Give the records below again, exactly as they appear.

╭──

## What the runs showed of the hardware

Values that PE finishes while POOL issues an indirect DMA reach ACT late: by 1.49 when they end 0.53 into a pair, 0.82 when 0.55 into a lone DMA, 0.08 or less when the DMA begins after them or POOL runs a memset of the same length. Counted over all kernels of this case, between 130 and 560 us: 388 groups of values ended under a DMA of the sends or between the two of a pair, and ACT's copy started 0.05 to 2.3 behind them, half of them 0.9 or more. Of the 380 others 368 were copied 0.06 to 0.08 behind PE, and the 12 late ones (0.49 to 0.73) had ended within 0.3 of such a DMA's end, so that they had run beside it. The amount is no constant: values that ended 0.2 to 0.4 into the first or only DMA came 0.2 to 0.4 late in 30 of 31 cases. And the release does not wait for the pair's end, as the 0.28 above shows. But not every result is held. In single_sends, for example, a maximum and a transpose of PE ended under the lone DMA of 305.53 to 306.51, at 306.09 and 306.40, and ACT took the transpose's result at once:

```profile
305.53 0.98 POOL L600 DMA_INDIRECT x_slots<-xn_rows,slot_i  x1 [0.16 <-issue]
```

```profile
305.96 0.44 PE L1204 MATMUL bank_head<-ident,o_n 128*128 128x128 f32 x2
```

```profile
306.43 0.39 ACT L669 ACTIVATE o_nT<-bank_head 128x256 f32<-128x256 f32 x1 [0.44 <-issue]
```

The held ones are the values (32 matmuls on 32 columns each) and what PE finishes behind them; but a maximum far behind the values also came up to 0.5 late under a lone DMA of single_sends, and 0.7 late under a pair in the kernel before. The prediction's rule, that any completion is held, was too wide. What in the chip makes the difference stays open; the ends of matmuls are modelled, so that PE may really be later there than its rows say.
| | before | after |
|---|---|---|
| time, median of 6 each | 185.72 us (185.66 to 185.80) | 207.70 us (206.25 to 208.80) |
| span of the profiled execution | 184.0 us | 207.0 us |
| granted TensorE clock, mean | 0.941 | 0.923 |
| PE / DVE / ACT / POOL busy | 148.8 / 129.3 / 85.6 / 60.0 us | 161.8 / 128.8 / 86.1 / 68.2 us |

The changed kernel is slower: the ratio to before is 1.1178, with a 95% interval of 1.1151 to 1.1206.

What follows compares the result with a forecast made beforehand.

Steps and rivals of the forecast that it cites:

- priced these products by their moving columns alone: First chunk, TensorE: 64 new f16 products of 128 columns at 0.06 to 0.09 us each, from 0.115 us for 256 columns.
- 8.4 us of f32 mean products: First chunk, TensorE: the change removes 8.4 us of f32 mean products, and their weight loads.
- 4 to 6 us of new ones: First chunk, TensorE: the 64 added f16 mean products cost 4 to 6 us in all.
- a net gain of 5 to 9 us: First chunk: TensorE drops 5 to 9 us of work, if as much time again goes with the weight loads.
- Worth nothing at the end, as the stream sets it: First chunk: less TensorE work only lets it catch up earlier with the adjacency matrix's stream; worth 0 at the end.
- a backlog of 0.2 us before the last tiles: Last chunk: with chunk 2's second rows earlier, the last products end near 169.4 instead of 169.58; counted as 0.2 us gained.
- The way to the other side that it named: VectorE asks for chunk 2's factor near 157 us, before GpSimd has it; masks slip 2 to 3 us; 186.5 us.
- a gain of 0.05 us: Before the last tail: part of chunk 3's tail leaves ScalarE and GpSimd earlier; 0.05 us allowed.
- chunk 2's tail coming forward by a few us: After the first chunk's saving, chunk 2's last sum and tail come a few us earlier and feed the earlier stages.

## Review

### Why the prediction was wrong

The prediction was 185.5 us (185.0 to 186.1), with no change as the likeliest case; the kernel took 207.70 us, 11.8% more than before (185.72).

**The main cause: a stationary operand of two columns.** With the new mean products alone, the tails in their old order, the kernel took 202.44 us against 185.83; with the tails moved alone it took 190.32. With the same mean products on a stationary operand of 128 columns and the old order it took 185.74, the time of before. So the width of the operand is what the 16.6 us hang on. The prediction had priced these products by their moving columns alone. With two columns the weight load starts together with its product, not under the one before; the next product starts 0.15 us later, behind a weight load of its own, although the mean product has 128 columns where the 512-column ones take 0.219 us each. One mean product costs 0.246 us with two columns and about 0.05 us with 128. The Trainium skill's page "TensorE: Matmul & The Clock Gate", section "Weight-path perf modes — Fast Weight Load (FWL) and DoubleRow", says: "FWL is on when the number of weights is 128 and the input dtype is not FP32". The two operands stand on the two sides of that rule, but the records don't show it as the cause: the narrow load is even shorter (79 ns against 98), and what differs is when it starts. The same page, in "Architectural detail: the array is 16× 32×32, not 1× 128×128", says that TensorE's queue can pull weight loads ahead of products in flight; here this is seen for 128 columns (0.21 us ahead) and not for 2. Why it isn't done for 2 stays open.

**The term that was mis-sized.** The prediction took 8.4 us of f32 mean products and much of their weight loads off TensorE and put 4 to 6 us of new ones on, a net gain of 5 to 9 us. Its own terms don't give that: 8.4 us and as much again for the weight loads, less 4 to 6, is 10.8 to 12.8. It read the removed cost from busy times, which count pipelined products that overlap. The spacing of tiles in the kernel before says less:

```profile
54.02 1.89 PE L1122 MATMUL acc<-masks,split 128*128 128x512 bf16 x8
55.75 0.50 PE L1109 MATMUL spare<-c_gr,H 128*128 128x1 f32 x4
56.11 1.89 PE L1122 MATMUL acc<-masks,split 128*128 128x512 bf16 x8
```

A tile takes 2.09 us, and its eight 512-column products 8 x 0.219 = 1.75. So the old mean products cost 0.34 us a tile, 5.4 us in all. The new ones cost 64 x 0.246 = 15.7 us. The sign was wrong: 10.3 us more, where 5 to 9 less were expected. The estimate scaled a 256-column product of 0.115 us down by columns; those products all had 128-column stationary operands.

╰──

# [Answer space]
## What the runs showed of the hardware

Values that PE finishes while POOL issues an indirect DMA reach ACT late: by 1.49 when they end 0.53 into a pair, 0.82 when 0.55 into a lone DMA, 0.08 or less when the DMA begins after them or POOL runs a memset of the same length. Counted over all kernels of this case, between 130 and 560 us: 388 groups of values ended under a DMA of the sends or between the two of a pair, and ACT's copy started 0.05 to 2.3 behind them, half of them 0.9 or more. Of the 380 others 368 were copied 0.06 to 0.08 behind PE, and the 12 late ones (0.49 to 0.73) had ended within 0.3 of such a DMA's end, so that they had run beside it. The amount is no constant: values that ended 0.2 to 0.4 into the first or only DMA came 0.2 to 0.4 late in 30 of 31 cases. And the release does not wait for the pair's end, as the 0.28 above shows. But not every result is held. In single_sends, for example, a maximum and a transpose of PE ended under the lone DMA of 305.53 to 306.51, at 306.09 and 306.40, and ACT took the transpose's result at once:

```profile
305.53 0.98 POOL L600 DMA_INDIRECT x_slots<-xn_rows,slot_i  x1 [0.16 <-issue]
```

```profile
305.96 0.44 PE L1204 MATMUL bank_head<-ident,o_n 128*128 128x128 f32 x2
```

```profile
306.43 0.39 ACT L669 ACTIVATE o_nT<-bank_head 128x256 f32<-128x256 f32 x1 [0.44 <-issue]
```

The held ones are the values (32 matmuls on 32 columns each) and what PE finishes behind them; but a maximum far behind the values also came up to 0.5 late under a lone DMA of single_sends, and 0.7 late under a pair in the kernel before. The prediction's rule, that any completion is held, was too wide. What in the chip makes the difference stays open; the ends of matmuls are modelled, so that PE may really be later there than its rows say.
| | before | after |
|---|---|---|
| time, median of 6 each | 185.72 us (185.66 to 185.80) | 207.70 us (206.25 to 208.80) |
| span of the profiled execution | 184.0 us | 207.0 us |
| granted TensorE clock, mean | 0.941 | 0.923 |
| PE / DVE / ACT / POOL busy | 148.8 / 129.3 / 85.6 / 60.0 us | 161.8 / 128.8 / 86.1 / 68.2 us |

The changed kernel is slower: the ratio to before is 1.1178, with a 95% interval of 1.1151 to 1.1206.

What follows compares the result with a forecast made beforehand.

Steps and rivals of the forecast that it cites:

- priced these products by their moving columns alone: First chunk, TensorE: 64 new f16 products of 128 columns at 0.06 to 0.09 us each, from 0.115 us for 256 columns.
- 8.4 us of f32 mean products: First chunk, TensorE: the change removes 8.4 us of f32 mean products, and their weight loads.
- 4 to 6 us of new ones: First chunk, TensorE: the 64 added f16 mean products cost 4 to 6 us in all.
- a net gain of 5 to 9 us: First chunk: TensorE drops 5 to 9 us of work, if as much time again goes with the weight loads.
- Worth nothing at the end, as the stream sets it: First chunk: less TensorE work only lets it catch up earlier with the adjacency matrix's stream; worth 0 at the end.
- a backlog of 0.2 us before the last tiles: Last chunk: with chunk 2's second rows earlier, the last products end near 169.4 instead of 169.58; counted as 0.2 us gained.
- The way to the other side that it named: VectorE asks for chunk 2's factor near 157 us, before GpSimd has it; masks slip 2 to 3 us; 186.5 us.
- a gain of 0.05 us: Before the last tail: part of chunk 3's tail leaves ScalarE and GpSimd earlier; 0.05 us allowed.
- chunk 2's tail coming forward by a few us: After the first chunk's saving, chunk 2's last sum and tail come a few us earlier and feed the earlier stages.

## Review

### Why the prediction was wrong

The prediction was 185.5 us (185.0 to 186.1), with no change as the likeliest case; the kernel took 207.70 us, 11.8% more than before (185.72).

**The main cause: a stationary operand of two columns.** With the new mean products alone, the tails in their old order, the kernel took 202.44 us against 185.83; with the tails moved alone it took 190.32. With the same mean products on a stationary operand of 128 columns and the old order it took 185.74, the time of before. So the width of the operand is what the 16.6 us hang on. The prediction had priced these products by their moving columns alone. With two columns the weight load starts together with its product, not under the one before; the next product starts 0.15 us later, behind a weight load of its own, although the mean product has 128 columns where the 512-column ones take 0.219 us each. One mean product costs 0.246 us with two columns and about 0.05 us with 128. The Trainium skill's page "TensorE: Matmul & The Clock Gate", section "Weight-path perf modes — Fast Weight Load (FWL) and DoubleRow", says: "FWL is on when the number of weights is 128 and the input dtype is not FP32". The two operands stand on the two sides of that rule, but the records don't show it as the cause: the narrow load is even shorter (79 ns against 98), and what differs is when it starts. The same page, in "Architectural detail: the array is 16× 32×32, not 1× 128×128", says that TensorE's queue can pull weight loads ahead of products in flight; here this is seen for 128 columns (0.21 us ahead) and not for 2. Why it isn't done for 2 stays open.

**The term that was mis-sized.** The prediction took 8.4 us of f32 mean products and much of their weight loads off TensorE and put 4 to 6 us of new ones on, a net gain of 5 to 9 us. Its own terms don't give that: 8.4 us and as much again for the weight loads, less 4 to 6, is 10.8 to 12.8. It read the removed cost from busy times, which count pipelined products that overlap. The spacing of tiles in the kernel before says less:

```profile
54.02 1.89 PE L1122 MATMUL acc<-masks,split 128*128 128x512 bf16 x8
55.75 0.50 PE L1109 MATMUL spare<-c_gr,H 128*128 128x1 f32 x4
56.11 1.89 PE L1122 MATMUL acc<-masks,split 128*128 128x512 bf16 x8
```

A tile takes 2.09 us, and its eight 512-column products 8 x 0.219 = 1.75. So the old mean products cost 0.34 us a tile, 5.4 us in all. The new ones cost 64 x 0.246 = 15.7 us. The sign was wrong: 10.3 us more, where 5 to 9 less were expected. The estimate scaled a 256-column product of 0.115 us down by columns; those products all had 128-column stationary operands.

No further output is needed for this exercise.